## Collected data
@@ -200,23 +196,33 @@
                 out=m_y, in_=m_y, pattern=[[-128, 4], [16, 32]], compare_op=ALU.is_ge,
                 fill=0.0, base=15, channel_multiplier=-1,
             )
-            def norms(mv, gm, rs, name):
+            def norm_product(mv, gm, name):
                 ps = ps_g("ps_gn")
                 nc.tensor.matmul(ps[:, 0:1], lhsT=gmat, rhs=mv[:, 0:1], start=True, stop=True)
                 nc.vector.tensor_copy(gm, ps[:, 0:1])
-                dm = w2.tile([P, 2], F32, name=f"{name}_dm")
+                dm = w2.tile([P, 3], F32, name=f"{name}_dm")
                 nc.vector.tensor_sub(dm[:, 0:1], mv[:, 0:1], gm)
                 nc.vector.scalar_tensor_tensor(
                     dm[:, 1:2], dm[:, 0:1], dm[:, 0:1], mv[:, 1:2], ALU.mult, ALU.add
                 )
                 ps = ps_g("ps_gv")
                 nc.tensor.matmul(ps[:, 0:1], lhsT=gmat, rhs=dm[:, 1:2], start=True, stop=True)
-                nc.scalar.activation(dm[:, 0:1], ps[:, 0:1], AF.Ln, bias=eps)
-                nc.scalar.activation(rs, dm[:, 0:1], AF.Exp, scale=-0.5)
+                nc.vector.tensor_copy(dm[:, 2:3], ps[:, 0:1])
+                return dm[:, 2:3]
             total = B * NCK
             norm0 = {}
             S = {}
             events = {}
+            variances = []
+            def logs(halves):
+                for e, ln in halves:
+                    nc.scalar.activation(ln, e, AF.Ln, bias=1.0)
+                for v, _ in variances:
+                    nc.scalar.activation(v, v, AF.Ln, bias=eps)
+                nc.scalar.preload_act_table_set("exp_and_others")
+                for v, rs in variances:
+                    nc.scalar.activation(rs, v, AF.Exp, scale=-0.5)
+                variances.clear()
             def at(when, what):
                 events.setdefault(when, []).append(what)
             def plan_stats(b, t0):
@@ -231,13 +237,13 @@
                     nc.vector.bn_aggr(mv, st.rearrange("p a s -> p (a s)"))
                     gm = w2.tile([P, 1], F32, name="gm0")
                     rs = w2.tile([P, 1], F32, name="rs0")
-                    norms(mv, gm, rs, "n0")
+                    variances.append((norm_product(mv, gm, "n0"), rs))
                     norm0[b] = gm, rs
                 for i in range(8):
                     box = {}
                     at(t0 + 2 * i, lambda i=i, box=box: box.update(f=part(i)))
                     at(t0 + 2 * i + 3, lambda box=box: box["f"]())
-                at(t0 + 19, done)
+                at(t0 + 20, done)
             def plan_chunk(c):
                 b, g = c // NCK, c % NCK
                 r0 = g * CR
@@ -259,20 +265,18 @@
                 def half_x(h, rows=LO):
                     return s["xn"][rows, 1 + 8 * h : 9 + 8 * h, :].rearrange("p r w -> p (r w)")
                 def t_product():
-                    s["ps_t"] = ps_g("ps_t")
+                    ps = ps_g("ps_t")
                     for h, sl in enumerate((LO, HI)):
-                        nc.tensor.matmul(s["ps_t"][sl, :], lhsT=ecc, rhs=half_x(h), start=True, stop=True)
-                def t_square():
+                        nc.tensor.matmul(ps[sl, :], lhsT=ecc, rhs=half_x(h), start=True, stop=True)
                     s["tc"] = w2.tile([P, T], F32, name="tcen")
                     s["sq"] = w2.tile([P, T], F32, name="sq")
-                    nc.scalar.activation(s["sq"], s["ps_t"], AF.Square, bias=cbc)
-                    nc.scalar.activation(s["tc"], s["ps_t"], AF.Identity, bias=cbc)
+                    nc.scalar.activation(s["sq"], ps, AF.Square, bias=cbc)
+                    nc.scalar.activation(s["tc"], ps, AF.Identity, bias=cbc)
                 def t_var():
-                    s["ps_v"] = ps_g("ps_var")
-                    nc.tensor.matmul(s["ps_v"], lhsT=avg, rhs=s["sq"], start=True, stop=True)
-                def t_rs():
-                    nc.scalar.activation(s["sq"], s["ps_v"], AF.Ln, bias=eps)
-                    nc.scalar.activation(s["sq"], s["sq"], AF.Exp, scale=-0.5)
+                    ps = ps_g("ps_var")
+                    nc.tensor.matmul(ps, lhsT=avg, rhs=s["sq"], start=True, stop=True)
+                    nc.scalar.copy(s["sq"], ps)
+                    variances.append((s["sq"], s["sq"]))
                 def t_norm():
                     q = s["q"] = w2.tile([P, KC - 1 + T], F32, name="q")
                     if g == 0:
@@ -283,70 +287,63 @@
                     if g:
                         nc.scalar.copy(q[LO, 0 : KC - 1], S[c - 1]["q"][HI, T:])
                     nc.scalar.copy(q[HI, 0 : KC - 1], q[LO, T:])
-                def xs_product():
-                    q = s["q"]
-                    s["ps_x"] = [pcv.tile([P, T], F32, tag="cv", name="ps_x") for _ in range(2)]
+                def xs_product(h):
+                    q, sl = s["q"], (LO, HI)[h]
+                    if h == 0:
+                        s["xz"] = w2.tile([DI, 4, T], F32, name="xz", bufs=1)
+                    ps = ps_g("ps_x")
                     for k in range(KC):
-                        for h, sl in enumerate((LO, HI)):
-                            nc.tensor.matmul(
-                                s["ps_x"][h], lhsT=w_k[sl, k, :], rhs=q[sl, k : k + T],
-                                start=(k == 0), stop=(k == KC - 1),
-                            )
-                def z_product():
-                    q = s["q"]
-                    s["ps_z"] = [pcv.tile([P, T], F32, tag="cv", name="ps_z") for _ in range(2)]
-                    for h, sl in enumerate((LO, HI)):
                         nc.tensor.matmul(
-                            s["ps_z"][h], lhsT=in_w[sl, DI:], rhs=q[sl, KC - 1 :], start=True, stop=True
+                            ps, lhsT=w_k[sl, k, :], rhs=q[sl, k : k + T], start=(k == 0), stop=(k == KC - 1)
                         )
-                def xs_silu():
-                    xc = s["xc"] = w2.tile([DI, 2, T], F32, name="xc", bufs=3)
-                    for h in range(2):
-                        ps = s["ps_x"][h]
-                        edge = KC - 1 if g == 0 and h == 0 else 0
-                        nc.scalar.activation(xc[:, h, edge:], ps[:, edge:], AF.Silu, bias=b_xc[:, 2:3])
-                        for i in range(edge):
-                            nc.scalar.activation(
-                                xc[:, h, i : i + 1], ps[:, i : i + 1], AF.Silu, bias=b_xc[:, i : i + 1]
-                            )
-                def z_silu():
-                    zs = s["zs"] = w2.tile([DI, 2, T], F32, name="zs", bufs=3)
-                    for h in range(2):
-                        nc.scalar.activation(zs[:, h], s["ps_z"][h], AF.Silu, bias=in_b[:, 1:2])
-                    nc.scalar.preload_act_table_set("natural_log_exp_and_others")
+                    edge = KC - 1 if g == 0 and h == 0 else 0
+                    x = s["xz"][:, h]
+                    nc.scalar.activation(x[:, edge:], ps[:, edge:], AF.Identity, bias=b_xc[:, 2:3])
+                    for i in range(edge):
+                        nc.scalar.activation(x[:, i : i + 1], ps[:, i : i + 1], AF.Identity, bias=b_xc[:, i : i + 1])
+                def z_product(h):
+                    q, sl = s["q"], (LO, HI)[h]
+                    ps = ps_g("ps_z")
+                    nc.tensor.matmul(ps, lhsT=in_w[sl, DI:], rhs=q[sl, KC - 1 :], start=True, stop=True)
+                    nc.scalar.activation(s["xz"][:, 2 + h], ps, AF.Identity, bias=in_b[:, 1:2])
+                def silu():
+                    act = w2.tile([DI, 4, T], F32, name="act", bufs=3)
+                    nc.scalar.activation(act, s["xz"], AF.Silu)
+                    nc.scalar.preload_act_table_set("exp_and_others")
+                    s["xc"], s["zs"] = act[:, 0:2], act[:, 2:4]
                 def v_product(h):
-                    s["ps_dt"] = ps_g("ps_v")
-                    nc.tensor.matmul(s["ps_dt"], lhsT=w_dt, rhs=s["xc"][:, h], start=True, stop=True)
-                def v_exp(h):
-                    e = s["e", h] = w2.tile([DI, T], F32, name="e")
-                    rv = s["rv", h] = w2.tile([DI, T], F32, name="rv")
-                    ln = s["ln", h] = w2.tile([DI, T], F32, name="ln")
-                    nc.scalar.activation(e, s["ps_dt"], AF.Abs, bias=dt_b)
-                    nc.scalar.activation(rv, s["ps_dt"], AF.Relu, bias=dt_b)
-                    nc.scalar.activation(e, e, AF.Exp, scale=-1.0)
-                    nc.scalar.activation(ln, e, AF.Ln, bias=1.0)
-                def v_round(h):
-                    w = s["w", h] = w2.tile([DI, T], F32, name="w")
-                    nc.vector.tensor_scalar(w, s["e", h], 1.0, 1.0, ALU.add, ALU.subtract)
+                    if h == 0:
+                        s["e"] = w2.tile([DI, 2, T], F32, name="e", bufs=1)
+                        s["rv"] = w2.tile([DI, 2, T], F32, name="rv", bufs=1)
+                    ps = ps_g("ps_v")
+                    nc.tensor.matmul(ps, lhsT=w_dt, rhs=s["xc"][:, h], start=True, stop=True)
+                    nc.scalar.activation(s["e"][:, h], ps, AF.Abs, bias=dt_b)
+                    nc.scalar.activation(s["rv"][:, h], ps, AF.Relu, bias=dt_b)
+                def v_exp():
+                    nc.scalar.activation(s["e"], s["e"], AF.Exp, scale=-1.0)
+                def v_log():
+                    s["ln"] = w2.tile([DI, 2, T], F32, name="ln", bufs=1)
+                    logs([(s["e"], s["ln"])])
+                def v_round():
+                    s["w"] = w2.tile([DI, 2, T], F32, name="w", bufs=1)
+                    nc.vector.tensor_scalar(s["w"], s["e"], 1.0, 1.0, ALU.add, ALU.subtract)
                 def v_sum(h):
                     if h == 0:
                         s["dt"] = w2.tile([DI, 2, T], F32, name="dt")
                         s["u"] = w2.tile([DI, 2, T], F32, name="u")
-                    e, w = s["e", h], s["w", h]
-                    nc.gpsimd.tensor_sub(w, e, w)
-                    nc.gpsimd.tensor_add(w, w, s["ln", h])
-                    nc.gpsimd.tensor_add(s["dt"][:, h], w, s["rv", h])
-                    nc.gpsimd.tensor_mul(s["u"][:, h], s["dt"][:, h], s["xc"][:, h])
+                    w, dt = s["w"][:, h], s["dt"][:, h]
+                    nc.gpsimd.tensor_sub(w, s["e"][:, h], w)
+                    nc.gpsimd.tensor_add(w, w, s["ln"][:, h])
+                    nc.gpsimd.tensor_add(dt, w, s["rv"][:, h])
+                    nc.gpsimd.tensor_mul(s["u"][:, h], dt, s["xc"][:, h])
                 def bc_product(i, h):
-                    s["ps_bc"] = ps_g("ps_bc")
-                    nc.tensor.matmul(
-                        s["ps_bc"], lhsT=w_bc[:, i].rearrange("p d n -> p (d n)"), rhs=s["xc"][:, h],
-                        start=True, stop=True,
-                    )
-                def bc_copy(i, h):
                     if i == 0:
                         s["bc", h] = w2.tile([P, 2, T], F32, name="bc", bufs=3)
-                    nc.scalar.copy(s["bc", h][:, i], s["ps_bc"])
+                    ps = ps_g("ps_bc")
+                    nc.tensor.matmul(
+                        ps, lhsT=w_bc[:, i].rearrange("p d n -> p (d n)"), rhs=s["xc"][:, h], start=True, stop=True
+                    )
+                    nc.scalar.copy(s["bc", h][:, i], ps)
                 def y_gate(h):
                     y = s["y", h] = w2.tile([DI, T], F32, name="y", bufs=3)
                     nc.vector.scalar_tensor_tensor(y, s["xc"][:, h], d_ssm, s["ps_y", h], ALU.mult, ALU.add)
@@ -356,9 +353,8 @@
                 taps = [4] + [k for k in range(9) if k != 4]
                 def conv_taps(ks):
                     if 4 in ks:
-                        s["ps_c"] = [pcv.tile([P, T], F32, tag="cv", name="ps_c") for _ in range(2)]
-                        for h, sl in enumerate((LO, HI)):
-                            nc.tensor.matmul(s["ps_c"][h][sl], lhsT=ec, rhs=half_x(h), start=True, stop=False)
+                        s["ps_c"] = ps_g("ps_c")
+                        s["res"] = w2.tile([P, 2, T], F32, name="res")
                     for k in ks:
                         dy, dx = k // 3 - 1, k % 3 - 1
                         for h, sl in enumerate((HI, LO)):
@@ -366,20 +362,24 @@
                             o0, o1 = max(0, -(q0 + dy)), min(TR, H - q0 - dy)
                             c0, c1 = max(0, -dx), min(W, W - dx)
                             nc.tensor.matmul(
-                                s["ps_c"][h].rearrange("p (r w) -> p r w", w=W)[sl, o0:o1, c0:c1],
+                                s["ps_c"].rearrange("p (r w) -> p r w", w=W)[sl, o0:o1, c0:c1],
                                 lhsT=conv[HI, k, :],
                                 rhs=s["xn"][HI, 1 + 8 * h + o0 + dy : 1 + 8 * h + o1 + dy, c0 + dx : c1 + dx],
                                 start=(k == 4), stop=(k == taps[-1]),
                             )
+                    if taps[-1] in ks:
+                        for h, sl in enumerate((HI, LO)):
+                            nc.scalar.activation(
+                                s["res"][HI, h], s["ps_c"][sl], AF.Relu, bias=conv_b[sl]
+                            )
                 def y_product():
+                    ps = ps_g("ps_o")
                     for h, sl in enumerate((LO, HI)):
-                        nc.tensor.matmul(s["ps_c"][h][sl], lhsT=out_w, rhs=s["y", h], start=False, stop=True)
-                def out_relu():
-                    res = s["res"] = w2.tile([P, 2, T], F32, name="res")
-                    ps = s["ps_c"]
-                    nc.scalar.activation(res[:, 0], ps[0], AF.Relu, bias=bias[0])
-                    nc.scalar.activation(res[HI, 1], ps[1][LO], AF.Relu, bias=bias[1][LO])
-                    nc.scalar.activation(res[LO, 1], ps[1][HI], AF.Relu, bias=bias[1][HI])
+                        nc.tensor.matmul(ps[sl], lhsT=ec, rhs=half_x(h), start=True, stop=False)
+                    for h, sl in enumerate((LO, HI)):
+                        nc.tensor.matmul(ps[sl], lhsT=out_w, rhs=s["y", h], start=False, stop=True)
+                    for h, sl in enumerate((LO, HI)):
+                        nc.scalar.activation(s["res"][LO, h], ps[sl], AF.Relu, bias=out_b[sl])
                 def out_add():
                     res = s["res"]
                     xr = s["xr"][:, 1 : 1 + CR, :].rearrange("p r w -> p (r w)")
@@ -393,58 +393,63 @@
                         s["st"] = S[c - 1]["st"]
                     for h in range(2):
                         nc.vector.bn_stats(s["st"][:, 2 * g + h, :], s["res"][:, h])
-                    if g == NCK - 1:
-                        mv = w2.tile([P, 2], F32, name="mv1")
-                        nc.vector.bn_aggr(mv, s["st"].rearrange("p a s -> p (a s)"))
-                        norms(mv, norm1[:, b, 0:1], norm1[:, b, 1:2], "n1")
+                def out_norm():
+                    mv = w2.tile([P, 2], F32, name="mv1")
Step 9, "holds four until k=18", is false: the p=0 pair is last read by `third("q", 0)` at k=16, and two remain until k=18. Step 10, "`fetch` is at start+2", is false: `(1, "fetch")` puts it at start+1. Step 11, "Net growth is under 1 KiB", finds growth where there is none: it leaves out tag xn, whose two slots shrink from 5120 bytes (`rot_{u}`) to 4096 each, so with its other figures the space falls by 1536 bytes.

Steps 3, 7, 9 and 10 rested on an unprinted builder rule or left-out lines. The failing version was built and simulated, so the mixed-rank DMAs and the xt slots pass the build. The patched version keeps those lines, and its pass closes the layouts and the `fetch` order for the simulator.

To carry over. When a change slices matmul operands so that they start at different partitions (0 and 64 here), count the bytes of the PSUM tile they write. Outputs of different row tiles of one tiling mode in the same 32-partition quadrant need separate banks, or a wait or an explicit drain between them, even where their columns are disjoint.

## What is being asked
Set down the lines above as they stand, starting with the first line and ending with the line that contains "0:1], AF.Exp, scale=-0.5)".

## Result of this task
@@ -200,23 +196,33 @@
                 out=m_y, in_=m_y, pattern=[[-128, 4], [16, 32]], compare_op=ALU.is_ge,
                 fill=0.0, base=15, channel_multiplier=-1,
             )
-            def norms(mv, gm, rs, name):
+            def norm_product(mv, gm, name):
                 ps = ps_g("ps_gn")
                 nc.tensor.matmul(ps[:, 0:1], lhsT=gmat, rhs=mv[:, 0:1], start=True, stop=True)
                 nc.vector.tensor_copy(gm, ps[:, 0:1])
-                dm = w2.tile([P, 2], F32, name=f"{name}_dm")
+                dm = w2.tile([P, 3], F32, name=f"{name}_dm")
                 nc.vector.tensor_sub(dm[:, 0:1], mv[:, 0:1], gm)
                 nc.vector.scalar_tensor_tensor(
                     dm[:, 1:2], dm[:, 0:1], dm[:, 0:1], mv[:, 1:2], ALU.mult, ALU.add
                 )
                 ps = ps_g("ps_gv")
                 nc.tensor.matmul(ps[:, 0:1], lhsT=gmat, rhs=dm[:, 1:2], start=True, stop=True)
-                nc.scalar.activation(dm[:, 0:1], ps[:, 0:1], AF.Ln, bias=eps)
-                nc.scalar.activation(rs, dm[:, 0:1], AF.Exp, scale=-0.5)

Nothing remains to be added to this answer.